**Brief:**
Starting at the top of the data and ending with the line that holds "-634,9 +644,8 @@", transcribe each line exactly; include both ends.

Records contained in a dataset

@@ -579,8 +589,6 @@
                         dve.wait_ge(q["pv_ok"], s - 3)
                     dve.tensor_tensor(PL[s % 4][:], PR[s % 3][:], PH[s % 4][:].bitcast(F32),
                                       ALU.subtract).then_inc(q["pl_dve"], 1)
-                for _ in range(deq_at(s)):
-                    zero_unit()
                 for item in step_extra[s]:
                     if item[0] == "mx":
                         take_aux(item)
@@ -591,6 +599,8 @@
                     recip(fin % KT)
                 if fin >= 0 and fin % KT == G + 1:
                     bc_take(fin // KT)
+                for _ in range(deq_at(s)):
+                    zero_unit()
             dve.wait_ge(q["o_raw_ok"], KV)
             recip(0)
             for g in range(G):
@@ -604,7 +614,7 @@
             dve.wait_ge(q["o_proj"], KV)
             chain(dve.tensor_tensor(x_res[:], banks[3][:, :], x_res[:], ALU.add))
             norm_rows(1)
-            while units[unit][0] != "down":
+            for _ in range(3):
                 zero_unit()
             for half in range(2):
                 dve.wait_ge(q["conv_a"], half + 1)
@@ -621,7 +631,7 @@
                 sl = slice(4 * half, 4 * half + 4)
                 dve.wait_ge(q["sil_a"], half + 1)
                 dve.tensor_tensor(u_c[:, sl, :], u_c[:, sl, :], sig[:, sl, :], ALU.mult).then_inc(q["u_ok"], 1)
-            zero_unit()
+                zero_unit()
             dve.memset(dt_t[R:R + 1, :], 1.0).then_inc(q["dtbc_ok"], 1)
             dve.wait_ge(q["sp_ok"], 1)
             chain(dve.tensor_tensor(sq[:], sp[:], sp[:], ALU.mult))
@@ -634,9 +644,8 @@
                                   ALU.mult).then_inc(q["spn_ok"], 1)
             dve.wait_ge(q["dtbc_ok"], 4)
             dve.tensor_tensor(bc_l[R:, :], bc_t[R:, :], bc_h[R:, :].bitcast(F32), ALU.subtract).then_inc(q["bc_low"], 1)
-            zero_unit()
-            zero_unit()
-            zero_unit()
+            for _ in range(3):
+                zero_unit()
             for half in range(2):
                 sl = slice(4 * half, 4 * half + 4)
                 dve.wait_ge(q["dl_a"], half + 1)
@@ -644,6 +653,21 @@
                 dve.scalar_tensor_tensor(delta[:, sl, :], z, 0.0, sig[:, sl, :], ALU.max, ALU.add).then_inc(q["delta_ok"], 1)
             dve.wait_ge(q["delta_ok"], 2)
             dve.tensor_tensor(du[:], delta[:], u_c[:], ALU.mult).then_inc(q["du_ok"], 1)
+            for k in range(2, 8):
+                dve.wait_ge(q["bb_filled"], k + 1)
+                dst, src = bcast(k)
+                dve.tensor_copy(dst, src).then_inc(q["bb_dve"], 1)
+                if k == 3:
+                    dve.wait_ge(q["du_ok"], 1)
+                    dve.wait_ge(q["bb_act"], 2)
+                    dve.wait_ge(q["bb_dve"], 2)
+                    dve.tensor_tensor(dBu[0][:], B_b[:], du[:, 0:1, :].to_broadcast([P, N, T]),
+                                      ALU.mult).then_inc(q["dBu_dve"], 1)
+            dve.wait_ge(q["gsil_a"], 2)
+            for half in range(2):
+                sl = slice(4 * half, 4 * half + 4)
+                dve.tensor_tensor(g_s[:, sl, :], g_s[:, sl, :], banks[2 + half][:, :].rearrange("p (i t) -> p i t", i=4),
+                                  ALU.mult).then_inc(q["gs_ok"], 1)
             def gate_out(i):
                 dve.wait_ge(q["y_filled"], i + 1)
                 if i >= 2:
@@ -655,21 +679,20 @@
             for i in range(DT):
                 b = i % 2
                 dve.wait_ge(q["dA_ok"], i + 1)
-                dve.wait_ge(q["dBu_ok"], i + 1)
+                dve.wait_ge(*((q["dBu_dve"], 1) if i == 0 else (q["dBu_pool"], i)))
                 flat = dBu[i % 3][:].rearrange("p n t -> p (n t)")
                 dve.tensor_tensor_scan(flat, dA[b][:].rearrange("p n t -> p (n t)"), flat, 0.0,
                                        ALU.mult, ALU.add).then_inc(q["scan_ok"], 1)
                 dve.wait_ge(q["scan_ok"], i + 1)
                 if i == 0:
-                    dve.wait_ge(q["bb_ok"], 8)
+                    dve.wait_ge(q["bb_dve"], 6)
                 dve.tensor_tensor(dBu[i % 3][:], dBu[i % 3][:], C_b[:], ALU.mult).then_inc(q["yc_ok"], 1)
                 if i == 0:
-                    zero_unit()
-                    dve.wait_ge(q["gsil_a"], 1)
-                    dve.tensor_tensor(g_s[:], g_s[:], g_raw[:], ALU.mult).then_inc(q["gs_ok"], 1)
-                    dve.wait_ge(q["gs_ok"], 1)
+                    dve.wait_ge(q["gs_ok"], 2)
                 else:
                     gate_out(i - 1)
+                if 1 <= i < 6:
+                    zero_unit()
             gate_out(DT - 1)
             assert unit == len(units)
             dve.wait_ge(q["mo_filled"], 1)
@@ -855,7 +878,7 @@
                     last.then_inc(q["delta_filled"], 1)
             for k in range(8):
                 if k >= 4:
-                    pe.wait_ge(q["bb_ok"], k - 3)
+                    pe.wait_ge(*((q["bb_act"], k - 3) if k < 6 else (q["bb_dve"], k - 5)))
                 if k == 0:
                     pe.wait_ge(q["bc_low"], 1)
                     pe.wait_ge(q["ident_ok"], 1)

**Result for this task:**
@@ -579,8 +589,6 @@
                         dve.wait_ge(q["pv_ok"], s - 3)
                     dve.tensor_tensor(PL[s % 4][:], PR[s % 3][:], PH[s % 4][:].bitcast(F32),
                                       ALU.subtract).then_inc(q["pl_dve"], 1)
-                for _ in range(deq_at(s)):
-                    zero_unit()
                 for item in step_extra[s]:
                     if item[0] == "mx":
                         take_aux(item)
@@ -591,6 +599,8 @@
                     recip(fin % KT)
                 if fin >= 0 and fin % KT == G + 1:
                     bc_take(fin // KT)
+                for _ in range(deq_at(s)):
+                    zero_unit()
             dve.wait_ge(q["o_raw_ok"], KV)
             recip(0)
             for g in range(G):
@@ -604,7 +614,7 @@
             dve.wait_ge(q["o_proj"], KV)
             chain(dve.tensor_tensor(x_res[:], banks[3][:, :], x_res[:], ALU.add))
             norm_rows(1)
-            while units[unit][0] != "down":
+            for _ in range(3):
                 zero_unit()
             for half in range(2):
                 dve.wait_ge(q["conv_a"], half + 1)
@@ -621,7 +631,7 @@
                 sl = slice(4 * half, 4 * half + 4)
                 dve.wait_ge(q["sil_a"], half + 1)
                 dve.tensor_tensor(u_c[:, sl, :], u_c[:, sl, :], sig[:, sl, :], ALU.mult).then_inc(q["u_ok"], 1)
-            zero_unit()
+                zero_unit()
             dve.memset(dt_t[R:R + 1, :], 1.0).then_inc(q["dtbc_ok"], 1)
             dve.wait_ge(q["sp_ok"], 1)
             chain(dve.tensor_tensor(sq[:], sp[:], sp[:], ALU.mult))
@@ -634,9 +644,8 @@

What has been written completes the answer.